All Iris had was her shitty job surveying a creepy building by herself. She wasn’t even that good at it, missing bays on the plans and getting sidetracked. Mr. Wheeler had only picked her for the field assignment because she was just dumb enough to do what she was told and not ask questions.

The thought made her sit up in bed. The old building was filled to the rafters with questions that begged to be asked. Beatrice Baker’s personnel file was full of weird notes. The bank shut down fourteen days after the city of Cleveland went bankrupt. People didn’t even get a chance to clean out their desks. Keys were lost. Safe deposit boxes were abandoned, and the building had been kept under lock and key for twenty years. Maybe there was a reason Mr. Wheeler had chosen the youngest staff member to survey the building by herself. He didn’t want anyone asking questions.

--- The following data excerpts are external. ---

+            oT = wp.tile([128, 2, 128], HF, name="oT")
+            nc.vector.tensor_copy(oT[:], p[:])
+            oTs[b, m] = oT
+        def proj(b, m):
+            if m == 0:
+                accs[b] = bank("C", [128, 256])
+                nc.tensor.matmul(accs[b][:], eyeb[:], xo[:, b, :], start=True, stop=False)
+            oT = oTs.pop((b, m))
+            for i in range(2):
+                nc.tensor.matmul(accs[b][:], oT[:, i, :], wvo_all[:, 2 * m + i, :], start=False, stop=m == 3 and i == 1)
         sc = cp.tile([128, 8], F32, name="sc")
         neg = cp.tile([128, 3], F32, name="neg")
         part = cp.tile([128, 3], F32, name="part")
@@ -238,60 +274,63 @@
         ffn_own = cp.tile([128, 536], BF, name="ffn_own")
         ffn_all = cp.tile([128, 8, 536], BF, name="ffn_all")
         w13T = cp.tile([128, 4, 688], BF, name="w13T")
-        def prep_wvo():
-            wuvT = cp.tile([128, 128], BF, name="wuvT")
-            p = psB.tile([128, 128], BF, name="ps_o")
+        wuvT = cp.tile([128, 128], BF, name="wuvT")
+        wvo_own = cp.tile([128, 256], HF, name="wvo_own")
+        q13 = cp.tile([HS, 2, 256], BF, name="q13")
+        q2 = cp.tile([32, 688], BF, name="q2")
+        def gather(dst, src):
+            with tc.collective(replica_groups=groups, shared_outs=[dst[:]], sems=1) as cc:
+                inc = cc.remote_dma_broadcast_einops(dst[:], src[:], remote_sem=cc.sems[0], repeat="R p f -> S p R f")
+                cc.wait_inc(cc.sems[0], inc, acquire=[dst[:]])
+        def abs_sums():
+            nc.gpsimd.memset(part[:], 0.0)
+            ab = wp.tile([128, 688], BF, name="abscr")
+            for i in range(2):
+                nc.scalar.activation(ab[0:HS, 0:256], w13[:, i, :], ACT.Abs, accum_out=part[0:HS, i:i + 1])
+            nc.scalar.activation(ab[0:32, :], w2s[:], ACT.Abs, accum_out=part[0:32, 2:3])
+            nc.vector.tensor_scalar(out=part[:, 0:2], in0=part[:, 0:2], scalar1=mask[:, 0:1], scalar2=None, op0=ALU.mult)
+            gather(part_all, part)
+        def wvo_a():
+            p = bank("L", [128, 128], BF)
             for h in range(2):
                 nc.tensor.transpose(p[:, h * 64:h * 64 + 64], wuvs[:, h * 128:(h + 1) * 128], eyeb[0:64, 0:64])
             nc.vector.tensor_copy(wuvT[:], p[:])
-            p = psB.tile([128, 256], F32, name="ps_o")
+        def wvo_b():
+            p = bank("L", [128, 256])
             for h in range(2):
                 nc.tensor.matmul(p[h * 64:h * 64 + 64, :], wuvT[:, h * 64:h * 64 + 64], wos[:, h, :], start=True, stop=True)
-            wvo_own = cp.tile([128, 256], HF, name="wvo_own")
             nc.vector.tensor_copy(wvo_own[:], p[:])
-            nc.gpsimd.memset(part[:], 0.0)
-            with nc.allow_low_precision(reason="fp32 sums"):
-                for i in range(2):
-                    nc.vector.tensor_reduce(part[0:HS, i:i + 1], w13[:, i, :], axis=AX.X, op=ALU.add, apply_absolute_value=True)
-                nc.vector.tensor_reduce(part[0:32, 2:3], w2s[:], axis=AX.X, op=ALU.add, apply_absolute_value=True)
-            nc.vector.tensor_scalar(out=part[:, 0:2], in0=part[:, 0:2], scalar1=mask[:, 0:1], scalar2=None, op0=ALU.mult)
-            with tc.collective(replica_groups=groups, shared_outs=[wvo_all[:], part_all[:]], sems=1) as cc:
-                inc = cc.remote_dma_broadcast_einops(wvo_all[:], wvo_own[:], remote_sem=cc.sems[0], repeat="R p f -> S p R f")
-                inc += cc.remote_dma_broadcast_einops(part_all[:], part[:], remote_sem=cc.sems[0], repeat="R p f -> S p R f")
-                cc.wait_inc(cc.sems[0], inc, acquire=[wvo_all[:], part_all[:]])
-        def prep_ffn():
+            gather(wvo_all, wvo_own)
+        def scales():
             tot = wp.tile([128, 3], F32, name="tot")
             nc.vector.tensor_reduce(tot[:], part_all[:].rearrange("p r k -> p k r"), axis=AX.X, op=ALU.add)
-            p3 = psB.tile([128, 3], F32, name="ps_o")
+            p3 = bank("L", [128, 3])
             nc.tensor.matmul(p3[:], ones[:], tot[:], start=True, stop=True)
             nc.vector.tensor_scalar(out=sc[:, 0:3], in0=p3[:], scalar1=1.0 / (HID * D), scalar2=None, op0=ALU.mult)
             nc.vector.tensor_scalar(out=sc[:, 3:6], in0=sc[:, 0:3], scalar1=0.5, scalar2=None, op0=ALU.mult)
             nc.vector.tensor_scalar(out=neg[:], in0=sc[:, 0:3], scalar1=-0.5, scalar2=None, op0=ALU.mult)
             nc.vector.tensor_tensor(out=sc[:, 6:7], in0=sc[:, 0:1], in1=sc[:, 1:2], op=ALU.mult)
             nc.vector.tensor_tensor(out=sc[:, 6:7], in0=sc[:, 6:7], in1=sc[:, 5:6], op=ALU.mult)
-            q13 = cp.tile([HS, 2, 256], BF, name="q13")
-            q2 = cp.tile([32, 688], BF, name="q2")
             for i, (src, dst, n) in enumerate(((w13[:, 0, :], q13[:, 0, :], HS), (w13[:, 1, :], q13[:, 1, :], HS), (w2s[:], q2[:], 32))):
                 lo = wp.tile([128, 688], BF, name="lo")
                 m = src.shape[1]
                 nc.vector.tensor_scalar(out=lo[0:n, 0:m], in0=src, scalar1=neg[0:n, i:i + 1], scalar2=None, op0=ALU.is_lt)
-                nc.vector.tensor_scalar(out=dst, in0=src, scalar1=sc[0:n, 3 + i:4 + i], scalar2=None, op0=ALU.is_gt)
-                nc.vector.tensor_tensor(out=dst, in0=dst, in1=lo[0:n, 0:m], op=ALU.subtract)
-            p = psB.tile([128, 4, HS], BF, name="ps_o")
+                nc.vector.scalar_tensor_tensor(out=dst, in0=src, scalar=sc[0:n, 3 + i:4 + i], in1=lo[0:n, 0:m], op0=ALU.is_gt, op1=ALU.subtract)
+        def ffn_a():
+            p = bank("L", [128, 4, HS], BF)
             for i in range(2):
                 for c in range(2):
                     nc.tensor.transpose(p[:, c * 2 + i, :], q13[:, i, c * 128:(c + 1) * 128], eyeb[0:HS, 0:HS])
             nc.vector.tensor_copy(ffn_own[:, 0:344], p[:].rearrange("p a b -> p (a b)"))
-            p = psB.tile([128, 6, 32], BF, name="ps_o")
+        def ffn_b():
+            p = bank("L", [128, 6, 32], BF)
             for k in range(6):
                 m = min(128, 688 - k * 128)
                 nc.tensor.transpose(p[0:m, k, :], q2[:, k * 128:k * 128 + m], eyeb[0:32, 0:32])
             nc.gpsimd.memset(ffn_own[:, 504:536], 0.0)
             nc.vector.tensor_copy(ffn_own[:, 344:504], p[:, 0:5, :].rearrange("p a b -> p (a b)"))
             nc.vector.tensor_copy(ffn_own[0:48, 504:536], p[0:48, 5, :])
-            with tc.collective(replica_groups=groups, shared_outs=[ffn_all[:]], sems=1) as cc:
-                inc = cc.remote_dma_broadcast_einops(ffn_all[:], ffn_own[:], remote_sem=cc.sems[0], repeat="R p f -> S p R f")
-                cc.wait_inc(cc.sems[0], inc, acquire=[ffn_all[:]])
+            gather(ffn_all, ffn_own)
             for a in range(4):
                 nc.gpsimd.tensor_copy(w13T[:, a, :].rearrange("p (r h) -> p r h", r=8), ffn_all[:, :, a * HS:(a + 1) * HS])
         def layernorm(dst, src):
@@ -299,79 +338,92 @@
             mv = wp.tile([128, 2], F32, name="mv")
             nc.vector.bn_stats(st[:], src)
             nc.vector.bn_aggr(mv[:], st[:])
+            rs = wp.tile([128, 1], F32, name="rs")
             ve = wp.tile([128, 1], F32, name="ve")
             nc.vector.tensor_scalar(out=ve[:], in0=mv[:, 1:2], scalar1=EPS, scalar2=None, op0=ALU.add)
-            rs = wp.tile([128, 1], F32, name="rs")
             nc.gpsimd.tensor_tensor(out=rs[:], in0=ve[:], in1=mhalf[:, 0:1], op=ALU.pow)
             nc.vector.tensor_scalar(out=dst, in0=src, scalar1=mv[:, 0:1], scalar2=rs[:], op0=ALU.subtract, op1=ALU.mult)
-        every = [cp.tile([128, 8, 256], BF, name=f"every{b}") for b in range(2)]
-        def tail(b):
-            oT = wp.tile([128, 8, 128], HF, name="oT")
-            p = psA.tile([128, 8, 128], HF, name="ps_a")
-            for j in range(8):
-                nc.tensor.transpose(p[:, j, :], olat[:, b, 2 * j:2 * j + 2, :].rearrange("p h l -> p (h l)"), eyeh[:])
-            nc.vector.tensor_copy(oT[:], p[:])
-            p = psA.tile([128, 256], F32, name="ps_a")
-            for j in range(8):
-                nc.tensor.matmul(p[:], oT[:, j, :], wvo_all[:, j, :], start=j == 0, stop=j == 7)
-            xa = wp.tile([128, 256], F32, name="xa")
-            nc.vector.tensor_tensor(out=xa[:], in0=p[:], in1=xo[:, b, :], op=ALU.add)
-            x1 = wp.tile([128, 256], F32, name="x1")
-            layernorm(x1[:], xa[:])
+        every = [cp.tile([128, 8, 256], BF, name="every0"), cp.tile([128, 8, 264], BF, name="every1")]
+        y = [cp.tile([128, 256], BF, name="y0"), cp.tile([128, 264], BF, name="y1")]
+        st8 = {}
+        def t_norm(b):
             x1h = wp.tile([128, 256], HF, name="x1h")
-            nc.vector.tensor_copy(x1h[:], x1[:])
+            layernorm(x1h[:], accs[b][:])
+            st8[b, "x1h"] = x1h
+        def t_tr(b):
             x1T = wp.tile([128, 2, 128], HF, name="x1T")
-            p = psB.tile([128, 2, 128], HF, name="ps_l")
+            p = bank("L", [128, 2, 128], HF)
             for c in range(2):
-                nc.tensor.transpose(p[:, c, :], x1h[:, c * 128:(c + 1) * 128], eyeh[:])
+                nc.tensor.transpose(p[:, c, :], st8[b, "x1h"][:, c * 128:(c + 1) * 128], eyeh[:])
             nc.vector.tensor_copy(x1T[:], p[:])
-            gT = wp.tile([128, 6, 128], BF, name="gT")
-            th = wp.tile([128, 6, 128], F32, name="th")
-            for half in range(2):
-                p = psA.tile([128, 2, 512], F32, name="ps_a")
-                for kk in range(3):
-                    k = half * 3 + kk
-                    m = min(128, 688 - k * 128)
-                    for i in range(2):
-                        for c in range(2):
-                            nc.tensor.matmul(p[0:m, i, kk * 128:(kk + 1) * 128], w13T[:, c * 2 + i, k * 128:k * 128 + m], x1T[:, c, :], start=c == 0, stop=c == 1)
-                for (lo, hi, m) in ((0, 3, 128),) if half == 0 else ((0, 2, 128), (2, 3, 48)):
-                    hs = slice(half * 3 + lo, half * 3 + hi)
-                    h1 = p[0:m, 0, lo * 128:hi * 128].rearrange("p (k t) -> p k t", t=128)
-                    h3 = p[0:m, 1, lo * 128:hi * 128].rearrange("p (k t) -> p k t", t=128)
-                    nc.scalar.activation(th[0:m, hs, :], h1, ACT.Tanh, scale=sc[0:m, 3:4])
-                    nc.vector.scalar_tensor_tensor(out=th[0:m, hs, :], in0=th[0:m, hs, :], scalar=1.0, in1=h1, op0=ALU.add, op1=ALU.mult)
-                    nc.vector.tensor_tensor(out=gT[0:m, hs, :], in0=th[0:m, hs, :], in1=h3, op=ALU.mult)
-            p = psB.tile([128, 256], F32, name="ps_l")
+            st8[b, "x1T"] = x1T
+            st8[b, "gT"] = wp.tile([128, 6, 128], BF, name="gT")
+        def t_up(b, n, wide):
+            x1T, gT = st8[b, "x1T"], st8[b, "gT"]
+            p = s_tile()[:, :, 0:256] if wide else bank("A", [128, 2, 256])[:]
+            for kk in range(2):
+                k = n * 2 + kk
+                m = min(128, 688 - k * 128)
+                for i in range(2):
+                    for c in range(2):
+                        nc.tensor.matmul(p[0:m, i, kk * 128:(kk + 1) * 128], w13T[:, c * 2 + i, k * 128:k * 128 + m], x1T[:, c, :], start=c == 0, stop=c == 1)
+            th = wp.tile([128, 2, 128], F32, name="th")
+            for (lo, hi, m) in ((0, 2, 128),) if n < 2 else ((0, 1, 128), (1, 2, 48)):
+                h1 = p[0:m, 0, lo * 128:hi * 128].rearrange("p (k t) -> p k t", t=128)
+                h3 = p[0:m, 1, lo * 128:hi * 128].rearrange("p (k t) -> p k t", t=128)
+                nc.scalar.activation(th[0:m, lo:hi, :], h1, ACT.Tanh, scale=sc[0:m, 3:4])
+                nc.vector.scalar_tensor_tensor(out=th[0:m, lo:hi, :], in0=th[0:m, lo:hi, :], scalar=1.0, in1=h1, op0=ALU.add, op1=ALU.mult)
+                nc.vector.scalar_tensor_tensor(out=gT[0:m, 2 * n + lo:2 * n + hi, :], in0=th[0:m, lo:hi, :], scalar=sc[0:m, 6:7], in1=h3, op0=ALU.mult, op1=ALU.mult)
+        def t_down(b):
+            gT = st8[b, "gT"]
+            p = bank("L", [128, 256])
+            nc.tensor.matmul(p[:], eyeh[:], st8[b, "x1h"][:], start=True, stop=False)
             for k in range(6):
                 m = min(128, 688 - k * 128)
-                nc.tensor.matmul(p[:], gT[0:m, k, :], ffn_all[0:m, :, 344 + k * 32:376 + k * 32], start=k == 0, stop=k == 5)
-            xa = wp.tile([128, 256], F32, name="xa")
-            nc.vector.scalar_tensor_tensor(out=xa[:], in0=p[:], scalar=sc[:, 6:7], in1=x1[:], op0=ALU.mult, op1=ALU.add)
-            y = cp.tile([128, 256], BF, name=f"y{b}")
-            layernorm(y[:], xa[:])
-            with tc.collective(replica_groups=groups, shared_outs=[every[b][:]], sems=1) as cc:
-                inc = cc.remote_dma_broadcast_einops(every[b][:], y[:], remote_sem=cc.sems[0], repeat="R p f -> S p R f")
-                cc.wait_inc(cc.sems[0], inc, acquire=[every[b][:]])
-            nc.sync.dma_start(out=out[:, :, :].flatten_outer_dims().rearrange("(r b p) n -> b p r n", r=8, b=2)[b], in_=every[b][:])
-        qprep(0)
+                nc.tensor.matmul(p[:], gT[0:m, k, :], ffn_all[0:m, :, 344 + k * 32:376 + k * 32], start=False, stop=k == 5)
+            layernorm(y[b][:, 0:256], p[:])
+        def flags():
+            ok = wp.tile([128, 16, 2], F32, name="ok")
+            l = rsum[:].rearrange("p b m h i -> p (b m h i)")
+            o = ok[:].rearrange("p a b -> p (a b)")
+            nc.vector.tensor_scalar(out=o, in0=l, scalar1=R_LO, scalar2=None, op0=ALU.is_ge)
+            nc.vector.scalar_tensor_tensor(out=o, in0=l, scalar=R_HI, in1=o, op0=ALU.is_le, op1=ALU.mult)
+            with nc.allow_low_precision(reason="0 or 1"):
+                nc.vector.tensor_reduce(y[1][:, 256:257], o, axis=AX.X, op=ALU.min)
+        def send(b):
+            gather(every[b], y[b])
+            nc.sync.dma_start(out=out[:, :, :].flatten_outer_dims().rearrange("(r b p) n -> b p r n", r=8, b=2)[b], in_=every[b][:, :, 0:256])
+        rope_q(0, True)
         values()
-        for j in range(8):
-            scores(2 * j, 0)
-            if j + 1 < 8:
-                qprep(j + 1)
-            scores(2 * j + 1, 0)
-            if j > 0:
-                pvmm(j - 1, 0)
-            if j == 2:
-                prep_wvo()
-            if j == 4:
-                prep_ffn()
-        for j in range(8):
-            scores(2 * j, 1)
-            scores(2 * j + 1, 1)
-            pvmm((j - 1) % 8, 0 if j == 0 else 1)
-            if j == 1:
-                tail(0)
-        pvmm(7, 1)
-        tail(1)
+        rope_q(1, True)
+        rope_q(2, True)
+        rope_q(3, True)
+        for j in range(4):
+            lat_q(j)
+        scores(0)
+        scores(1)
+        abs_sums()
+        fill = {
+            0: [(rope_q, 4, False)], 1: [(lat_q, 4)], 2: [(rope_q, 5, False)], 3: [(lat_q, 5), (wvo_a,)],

She shook her head, and the room sloshed back and forth from all the beer and vodka she’d drunk. It was a ridiculous notion. Mr. Wheeler was just trying to save a buck by sending her into the building alone. Still, the flashlight up on the fifteenth floor wandered back into her spinning head. Someone had been up there looking for something.

The clock read 11:30 p.m. It was too late to call Suzanne back.

CHAPTER 27

 

Sunday morning Iris woke up on the couch with a vodka headache.

“Ouch!” she groaned. Her hands wrapped around her skull in a futile effort to keep the invisible hammer from pounding it to bits. She lay there until the second wave of nausea passed.